[Foundation-l] Wikimedia Kosovo Chapter? Re: Fwd: SFK100 Press Release

Thomas Dalton thomas.dalton at gmail.com
Mon Sep 27 17:13:06 UTC 2010


On 27 September 2010 10:14, Gerard Meijssen <gerard.meijssen at gmail.com> wrote:
> Hoi,
> I doubt very much that political considerations should be part of the set up
> of a chapter. Asking the Serbian chapter for an opinion is fine. Giving them
> a vote on this is not. Given that Kosovo is a separate jurisdiction means
> that it fulfils the basic requirement. Given that Hong Kong and New York
> have chapters the case for Kosovo to have a chapter is at least as strong if
> not stronger.

I don't think we can avoid political considerations. Either we
consider Kosovo independant, in which case it can have a chapter
without the approval of the Serbian chapter, or we consider it part of
Serbia, in which case they are proposing the creation of a
sub-national chapter within the jurisdiction of an existing chapter
and the Chapters Agreement between the WMF and WMRS gives WMRS at
least the right to be consulted if not veto power (when WMUK was
negotiating our chapters agreement, we got it changed from
consultation to consent, I don't know what WMRS's agreement says).

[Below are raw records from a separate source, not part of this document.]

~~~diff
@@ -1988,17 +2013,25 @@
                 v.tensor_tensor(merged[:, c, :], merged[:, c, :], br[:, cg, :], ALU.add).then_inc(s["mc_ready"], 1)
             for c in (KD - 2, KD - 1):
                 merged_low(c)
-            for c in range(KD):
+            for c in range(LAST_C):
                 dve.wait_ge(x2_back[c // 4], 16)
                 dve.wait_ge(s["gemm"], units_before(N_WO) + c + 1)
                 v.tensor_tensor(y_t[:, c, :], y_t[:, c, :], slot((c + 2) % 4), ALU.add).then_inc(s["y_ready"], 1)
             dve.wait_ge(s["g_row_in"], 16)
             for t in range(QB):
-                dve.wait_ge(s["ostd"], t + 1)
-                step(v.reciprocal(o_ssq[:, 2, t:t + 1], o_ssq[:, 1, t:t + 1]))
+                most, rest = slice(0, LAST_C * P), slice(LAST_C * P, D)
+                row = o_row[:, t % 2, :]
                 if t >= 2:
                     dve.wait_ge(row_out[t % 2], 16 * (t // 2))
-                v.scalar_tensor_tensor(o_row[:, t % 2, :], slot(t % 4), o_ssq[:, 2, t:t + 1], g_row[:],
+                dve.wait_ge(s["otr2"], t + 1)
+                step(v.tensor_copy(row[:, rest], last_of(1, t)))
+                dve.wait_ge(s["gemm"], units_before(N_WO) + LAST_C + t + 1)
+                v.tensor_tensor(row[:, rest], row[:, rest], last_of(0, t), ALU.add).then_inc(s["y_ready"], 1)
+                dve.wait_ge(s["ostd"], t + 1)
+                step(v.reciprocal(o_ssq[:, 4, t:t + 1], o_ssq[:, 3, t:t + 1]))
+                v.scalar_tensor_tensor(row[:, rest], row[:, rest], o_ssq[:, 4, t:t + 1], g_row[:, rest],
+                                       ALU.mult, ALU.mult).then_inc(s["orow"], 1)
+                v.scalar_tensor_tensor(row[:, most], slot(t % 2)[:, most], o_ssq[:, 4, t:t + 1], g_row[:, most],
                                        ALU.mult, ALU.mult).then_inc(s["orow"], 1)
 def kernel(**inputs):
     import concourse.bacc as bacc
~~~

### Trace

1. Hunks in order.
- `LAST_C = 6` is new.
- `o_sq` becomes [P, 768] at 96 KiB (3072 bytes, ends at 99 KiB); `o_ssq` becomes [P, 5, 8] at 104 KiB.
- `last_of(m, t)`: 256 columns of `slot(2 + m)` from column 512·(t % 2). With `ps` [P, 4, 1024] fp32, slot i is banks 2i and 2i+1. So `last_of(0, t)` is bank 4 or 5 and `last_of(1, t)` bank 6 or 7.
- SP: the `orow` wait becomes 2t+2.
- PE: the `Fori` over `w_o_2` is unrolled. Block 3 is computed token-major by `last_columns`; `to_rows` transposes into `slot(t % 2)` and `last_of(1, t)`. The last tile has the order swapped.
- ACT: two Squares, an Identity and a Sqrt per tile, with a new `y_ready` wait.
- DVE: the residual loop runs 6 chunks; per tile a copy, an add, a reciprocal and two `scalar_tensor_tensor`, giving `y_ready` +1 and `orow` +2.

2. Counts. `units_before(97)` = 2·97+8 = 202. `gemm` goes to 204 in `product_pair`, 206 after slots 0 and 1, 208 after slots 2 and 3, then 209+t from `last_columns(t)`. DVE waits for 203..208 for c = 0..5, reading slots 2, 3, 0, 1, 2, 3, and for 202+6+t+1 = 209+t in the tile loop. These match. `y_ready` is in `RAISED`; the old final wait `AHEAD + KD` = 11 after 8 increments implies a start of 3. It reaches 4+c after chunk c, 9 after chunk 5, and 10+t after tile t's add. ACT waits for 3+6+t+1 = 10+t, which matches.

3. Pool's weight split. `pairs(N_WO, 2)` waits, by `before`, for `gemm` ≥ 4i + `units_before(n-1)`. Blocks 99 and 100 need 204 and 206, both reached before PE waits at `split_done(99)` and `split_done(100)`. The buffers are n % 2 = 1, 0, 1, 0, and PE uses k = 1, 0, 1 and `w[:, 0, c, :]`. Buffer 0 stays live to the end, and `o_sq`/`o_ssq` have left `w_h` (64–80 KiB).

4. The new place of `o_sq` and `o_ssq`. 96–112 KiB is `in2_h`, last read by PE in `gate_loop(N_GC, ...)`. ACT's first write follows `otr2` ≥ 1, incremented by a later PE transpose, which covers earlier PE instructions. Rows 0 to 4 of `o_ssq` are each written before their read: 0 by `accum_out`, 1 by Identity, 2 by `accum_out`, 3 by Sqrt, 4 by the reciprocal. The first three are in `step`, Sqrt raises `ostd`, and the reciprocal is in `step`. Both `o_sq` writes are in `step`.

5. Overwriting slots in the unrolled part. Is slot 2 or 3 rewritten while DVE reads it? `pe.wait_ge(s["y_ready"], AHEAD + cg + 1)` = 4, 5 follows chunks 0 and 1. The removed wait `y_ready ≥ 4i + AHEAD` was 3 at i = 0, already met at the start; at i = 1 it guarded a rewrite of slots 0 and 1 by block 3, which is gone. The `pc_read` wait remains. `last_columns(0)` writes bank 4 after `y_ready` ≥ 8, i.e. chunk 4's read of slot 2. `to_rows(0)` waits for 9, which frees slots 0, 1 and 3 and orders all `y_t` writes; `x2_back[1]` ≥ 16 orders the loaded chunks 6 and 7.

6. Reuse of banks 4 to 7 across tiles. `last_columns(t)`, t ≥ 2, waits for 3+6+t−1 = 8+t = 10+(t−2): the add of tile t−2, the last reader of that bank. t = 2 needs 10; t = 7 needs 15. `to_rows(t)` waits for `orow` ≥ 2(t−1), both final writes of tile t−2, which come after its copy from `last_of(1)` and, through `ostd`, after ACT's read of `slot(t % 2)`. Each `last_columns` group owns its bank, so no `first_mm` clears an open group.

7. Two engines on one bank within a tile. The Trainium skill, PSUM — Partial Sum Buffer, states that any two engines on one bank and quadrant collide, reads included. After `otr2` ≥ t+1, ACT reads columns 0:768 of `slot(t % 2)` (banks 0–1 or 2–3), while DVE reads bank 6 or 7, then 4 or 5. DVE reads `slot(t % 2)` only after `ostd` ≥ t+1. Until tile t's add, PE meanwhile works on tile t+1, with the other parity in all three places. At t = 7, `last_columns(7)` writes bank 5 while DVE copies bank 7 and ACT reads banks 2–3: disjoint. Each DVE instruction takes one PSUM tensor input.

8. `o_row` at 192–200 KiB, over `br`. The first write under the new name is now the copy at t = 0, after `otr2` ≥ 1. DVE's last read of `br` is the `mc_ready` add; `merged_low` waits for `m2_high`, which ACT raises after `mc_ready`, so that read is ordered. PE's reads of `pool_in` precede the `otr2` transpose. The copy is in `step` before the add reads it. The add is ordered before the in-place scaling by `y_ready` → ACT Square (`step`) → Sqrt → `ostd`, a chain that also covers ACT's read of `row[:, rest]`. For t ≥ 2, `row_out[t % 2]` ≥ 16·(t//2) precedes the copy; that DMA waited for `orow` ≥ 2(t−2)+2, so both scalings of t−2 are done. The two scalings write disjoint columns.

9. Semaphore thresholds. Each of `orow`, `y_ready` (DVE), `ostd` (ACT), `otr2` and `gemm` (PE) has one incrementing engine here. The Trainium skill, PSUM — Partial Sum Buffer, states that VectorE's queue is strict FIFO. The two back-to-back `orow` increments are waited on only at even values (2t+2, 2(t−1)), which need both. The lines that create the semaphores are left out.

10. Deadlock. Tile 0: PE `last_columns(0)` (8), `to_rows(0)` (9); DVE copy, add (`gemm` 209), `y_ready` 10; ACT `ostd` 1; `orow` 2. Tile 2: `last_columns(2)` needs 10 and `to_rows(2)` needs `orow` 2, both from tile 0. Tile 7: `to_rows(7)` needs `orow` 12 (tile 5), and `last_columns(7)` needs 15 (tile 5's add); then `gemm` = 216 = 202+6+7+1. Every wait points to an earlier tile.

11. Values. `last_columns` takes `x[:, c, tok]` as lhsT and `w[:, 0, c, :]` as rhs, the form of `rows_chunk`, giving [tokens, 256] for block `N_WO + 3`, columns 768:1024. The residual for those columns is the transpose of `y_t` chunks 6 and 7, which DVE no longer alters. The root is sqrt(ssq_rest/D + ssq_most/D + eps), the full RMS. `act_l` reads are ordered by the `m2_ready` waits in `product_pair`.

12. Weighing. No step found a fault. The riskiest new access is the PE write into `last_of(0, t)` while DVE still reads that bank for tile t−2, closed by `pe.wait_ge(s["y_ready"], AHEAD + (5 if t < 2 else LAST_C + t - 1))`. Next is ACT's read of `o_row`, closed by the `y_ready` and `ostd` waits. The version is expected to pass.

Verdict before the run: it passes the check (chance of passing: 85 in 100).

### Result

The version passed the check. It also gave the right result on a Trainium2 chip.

If WMRS gives consent, then it doesn't really matter (although, my
standing objection to sub-national chapters could apply, but at the
moment we do allow them so we should do so consistantly). If WMRS
refuses to give consent (even if their agreement only gives them the
right to be consulted, I would advise against consulting them and then
disregarding their views) then we need to actually decide where we
fall on the whole Kosovan independance issue. I, for one, don't want
to decide where I fall on that issue, but I would be inclined to say
that we should go with UN membership as the final arbiter of country
status (and Kosovo is not yet a UN member). UN membership is not a
perfect arbiter, but it is simple and far more neutral than any other
option I can think of.

If the Kosovans are willing to wait, it would be make our lives much
easier if we wait until the international community makes up their
minds, but that could take a while (it's been 2.5 years already).